Records say Dr. Thomas Velleff, who practiced in Oakland Park at times from 2008 through 2011, appealed his revocation on three discipline cases to the Florida Fifth District Court of Appeal in January. A Florida Department of Health spokesman said that the court granted a stay of the Florida Board of Medicine’s decision, so Velleff’s license “will return to the status prior to revocation.”

For Velleff, that means “clear/active” status and able to prescribe controlled substances “for the treatment of non-malignant pain.”

The Florida Board of Medicine’s final order on his revocation noted that, at the final hearing, Velleff “was not present and was not represented by counsel. The facts are not in dispute.”

That final order has been removed from Velleff’s Discipline/Administrative Actions page of the Florida Department of Health website.

Finding Velleff

To find any sign that Velleff’s license was revoked, you’d have to navigate an internet maze on the Florida Department of Health license website: Go to his license information page (License No. ME42998); click on “Practitioner Profile;” click on “Proceedings & Actions;” click on “view discipline narratives;” and click on any of the bottom three “Discipline Narratives.”
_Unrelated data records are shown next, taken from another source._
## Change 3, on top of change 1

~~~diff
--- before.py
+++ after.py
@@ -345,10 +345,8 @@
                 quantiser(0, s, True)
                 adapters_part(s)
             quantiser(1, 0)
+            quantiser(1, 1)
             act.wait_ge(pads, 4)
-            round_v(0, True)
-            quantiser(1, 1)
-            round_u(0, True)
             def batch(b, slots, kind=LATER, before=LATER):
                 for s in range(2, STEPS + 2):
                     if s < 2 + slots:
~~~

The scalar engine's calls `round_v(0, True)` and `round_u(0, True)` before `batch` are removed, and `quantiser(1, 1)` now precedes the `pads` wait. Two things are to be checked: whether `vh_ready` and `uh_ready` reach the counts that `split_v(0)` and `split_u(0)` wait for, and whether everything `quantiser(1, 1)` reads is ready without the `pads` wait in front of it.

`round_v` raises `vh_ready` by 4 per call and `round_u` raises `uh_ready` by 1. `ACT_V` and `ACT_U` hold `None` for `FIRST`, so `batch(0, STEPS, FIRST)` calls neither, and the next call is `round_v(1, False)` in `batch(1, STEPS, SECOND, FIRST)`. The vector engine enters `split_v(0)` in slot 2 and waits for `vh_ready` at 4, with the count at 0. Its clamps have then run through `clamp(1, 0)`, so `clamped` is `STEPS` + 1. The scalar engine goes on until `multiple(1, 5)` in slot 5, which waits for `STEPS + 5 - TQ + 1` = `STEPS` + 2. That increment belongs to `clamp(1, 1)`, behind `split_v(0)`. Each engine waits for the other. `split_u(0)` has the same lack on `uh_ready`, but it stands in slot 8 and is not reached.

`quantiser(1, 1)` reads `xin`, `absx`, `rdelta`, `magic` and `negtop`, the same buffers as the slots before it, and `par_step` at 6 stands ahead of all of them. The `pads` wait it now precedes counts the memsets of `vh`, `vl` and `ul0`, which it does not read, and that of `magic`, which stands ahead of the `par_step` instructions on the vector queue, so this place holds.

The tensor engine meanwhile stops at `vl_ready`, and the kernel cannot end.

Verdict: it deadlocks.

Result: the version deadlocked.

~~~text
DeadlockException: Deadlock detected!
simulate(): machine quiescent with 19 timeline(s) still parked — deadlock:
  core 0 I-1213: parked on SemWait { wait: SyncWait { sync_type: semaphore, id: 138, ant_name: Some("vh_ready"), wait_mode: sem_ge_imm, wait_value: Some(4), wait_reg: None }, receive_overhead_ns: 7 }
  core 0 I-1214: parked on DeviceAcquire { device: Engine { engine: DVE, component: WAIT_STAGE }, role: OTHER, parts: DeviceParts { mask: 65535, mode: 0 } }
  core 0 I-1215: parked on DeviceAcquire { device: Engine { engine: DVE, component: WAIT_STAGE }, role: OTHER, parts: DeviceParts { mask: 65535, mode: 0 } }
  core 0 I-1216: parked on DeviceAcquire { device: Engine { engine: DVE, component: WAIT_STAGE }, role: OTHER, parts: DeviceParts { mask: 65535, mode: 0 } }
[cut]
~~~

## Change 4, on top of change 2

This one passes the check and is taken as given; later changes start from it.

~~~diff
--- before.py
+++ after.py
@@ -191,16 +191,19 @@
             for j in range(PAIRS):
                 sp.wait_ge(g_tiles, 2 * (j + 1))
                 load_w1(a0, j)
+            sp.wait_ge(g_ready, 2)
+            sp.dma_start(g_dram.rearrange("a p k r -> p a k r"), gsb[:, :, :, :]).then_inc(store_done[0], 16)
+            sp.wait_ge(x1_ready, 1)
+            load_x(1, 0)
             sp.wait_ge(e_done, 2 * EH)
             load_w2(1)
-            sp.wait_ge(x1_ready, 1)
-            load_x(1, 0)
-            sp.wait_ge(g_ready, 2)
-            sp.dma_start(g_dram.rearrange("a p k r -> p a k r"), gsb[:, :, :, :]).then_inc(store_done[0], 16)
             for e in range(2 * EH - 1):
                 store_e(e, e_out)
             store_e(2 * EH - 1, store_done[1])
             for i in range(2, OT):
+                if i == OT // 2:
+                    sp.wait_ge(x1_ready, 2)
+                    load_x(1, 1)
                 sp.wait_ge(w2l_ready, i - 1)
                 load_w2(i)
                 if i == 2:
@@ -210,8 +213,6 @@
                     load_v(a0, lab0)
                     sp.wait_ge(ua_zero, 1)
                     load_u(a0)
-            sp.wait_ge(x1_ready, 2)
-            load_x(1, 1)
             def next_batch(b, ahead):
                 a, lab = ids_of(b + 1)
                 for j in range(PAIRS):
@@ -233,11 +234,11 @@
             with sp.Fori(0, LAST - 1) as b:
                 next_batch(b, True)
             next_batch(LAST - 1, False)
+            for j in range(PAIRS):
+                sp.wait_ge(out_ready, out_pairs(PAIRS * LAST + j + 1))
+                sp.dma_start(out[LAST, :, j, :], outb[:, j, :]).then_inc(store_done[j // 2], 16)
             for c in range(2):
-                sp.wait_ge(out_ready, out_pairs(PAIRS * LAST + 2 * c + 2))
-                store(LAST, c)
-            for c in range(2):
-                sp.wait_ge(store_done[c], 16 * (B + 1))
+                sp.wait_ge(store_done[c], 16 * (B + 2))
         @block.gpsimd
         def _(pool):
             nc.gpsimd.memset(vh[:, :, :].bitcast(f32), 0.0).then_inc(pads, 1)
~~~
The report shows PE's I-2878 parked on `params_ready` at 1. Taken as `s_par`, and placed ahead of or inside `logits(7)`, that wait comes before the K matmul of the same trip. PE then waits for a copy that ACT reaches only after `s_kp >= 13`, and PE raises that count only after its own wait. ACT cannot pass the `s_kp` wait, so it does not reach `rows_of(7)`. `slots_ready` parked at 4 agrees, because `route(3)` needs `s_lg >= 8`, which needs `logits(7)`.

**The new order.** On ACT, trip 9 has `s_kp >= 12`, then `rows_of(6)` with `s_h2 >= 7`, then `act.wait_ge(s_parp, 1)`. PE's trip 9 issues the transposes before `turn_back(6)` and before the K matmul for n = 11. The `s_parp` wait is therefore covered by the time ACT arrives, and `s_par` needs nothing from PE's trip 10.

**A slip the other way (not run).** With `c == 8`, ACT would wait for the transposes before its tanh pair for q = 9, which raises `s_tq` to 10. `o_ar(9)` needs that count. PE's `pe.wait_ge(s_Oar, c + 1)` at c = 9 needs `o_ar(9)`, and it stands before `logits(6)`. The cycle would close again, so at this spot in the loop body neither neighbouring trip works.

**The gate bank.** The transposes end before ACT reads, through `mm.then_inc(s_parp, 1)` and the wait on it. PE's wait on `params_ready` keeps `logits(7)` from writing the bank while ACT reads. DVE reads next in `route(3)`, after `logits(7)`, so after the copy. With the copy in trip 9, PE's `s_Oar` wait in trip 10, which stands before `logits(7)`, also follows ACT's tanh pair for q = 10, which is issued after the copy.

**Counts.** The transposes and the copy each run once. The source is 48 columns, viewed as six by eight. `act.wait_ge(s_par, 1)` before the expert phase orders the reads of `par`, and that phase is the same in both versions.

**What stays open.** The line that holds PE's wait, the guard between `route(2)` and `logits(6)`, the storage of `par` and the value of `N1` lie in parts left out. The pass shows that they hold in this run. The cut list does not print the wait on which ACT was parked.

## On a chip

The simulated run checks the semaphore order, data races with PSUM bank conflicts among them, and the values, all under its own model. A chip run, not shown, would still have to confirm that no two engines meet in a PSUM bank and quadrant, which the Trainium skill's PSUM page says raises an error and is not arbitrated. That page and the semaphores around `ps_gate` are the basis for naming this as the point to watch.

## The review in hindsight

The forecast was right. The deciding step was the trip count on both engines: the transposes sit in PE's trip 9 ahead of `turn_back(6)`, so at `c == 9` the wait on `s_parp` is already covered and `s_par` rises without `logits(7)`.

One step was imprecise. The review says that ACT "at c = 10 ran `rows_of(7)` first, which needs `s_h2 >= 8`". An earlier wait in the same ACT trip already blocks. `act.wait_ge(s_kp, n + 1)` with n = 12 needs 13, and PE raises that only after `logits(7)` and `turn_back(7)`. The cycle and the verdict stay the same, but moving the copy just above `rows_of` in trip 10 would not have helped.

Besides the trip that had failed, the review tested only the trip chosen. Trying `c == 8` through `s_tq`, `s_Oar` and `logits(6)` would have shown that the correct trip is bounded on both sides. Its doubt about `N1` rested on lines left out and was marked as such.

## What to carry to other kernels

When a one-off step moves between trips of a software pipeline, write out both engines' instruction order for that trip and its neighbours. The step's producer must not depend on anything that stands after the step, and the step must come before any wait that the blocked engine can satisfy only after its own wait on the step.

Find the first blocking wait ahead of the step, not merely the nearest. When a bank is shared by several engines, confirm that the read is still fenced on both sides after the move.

Each of the three contains a synopsis of the discipline cases involved in the revocation. Each synopsis opens with “Allegations of committing medical malpractice by falling below the minimum standard of care in his treatment of the patient, failure to keep legible medical records that justify the course of treatment” of the patient or patients.

Each has under final disciplinary action, “Pursuant to the Final Order the following penalties were imposed: License to practice medicine in the State of Florida is revoked.”
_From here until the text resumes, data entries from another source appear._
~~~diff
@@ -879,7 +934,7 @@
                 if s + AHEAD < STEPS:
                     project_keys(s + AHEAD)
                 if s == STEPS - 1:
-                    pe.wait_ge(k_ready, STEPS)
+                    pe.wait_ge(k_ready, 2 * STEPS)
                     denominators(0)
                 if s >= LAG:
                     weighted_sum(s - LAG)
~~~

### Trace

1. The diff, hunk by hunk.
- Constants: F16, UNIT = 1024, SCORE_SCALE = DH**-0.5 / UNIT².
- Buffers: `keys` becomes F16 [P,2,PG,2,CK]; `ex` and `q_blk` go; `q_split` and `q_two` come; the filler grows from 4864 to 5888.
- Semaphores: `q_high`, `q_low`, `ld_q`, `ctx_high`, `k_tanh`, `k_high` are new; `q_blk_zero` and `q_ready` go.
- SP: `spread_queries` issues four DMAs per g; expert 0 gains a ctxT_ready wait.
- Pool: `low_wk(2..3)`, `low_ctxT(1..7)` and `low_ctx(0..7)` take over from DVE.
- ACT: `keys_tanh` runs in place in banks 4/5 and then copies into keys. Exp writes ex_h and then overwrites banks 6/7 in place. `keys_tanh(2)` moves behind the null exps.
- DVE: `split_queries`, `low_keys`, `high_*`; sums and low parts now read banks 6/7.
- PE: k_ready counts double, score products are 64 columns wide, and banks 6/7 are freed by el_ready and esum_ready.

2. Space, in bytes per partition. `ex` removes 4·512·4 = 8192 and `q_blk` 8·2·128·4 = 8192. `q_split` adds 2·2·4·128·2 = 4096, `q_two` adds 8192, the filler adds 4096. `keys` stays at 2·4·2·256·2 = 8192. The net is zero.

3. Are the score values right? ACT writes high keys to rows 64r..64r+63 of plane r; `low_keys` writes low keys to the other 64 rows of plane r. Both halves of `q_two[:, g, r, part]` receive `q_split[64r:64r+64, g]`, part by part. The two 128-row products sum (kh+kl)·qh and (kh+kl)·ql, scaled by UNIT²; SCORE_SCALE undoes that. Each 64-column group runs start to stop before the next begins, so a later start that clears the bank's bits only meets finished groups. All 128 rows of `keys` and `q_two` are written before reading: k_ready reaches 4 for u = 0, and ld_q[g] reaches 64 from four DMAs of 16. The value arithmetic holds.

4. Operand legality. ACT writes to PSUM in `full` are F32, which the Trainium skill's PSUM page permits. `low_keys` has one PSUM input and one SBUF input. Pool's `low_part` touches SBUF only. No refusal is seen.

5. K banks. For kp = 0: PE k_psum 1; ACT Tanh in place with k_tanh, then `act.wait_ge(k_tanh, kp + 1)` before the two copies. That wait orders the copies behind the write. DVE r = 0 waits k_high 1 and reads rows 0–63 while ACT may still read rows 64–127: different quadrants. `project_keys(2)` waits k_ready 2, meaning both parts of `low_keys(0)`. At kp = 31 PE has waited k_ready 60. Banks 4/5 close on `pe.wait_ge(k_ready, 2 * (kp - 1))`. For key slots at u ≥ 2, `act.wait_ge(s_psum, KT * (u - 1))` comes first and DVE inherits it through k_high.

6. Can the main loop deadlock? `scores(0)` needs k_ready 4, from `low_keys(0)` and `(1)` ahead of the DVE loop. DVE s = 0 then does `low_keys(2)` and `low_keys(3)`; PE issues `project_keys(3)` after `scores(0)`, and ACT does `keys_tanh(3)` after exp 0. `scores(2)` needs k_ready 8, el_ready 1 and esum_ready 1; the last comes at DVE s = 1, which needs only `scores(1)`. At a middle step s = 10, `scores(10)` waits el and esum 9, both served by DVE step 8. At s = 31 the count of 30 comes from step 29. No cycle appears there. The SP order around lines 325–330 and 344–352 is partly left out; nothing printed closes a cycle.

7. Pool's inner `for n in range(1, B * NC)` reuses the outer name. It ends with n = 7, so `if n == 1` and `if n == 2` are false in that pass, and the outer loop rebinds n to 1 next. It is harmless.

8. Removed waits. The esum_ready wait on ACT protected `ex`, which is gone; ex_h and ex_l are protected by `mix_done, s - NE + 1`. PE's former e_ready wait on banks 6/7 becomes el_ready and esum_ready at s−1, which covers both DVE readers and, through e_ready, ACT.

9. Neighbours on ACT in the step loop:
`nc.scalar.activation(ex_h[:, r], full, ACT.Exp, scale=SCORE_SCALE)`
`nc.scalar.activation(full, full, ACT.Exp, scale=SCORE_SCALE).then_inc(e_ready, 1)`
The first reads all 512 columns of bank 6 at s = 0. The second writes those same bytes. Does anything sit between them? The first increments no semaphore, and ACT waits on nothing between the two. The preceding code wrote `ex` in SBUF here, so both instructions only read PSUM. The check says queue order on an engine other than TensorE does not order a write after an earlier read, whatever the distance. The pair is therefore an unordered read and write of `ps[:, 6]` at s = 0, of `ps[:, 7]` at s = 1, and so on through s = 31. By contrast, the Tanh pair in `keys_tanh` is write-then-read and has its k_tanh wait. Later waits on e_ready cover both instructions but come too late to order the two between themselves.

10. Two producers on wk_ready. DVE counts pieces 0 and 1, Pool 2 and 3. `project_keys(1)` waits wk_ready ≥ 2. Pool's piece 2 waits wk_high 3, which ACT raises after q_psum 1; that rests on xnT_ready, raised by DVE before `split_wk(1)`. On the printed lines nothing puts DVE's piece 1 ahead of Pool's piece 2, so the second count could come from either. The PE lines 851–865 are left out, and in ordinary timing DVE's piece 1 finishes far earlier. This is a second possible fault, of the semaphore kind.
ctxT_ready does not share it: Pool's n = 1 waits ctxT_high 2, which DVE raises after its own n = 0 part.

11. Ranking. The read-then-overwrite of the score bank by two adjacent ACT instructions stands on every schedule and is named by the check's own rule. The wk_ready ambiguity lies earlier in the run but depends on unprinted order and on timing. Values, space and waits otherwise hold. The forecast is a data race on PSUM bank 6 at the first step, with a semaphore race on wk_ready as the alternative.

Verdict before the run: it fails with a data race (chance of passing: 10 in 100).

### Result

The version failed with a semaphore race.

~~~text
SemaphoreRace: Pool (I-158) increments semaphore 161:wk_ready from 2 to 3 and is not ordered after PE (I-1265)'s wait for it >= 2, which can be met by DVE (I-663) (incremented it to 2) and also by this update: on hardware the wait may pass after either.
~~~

Following those same opening two sentences, each synopsis gets a little more specific:

2017-12689: “...and exercising influence on the patient in such a manner as to exploit the patient for financial gain.”

This is the 65-year-old patient described as an “obese...cigarette-smoker” with a history of substance abuse. The administrative complaint says Velleff prescribed him increasing amounts of oxycodone, then threw in a Valium prescription on top of that. Velleff eventually asked the patient for a $35,000 loan.

“Patient S.C. felt obligated to provide the loan to [Velleff],” the administrative complaint said.

2012-08782: “...prescribing a legend drug which was a controlled substance other than in the course of his professional practice, and failing to develop a written individualized treatment plan stating the objectives for treatment.”

This administrative complaint involved patient “M.F.” who, the complaint said, would tell Velleff her drugs ran out, had been lost or stolen and kept testing positive for drugs Velleff wasn’t prescribing. Still, Velleff prescribed Dialudid, Valium, ibuprofen and phentermine, a weight-loss drug. The complaint alleges this went on from November 2009 through November 2013.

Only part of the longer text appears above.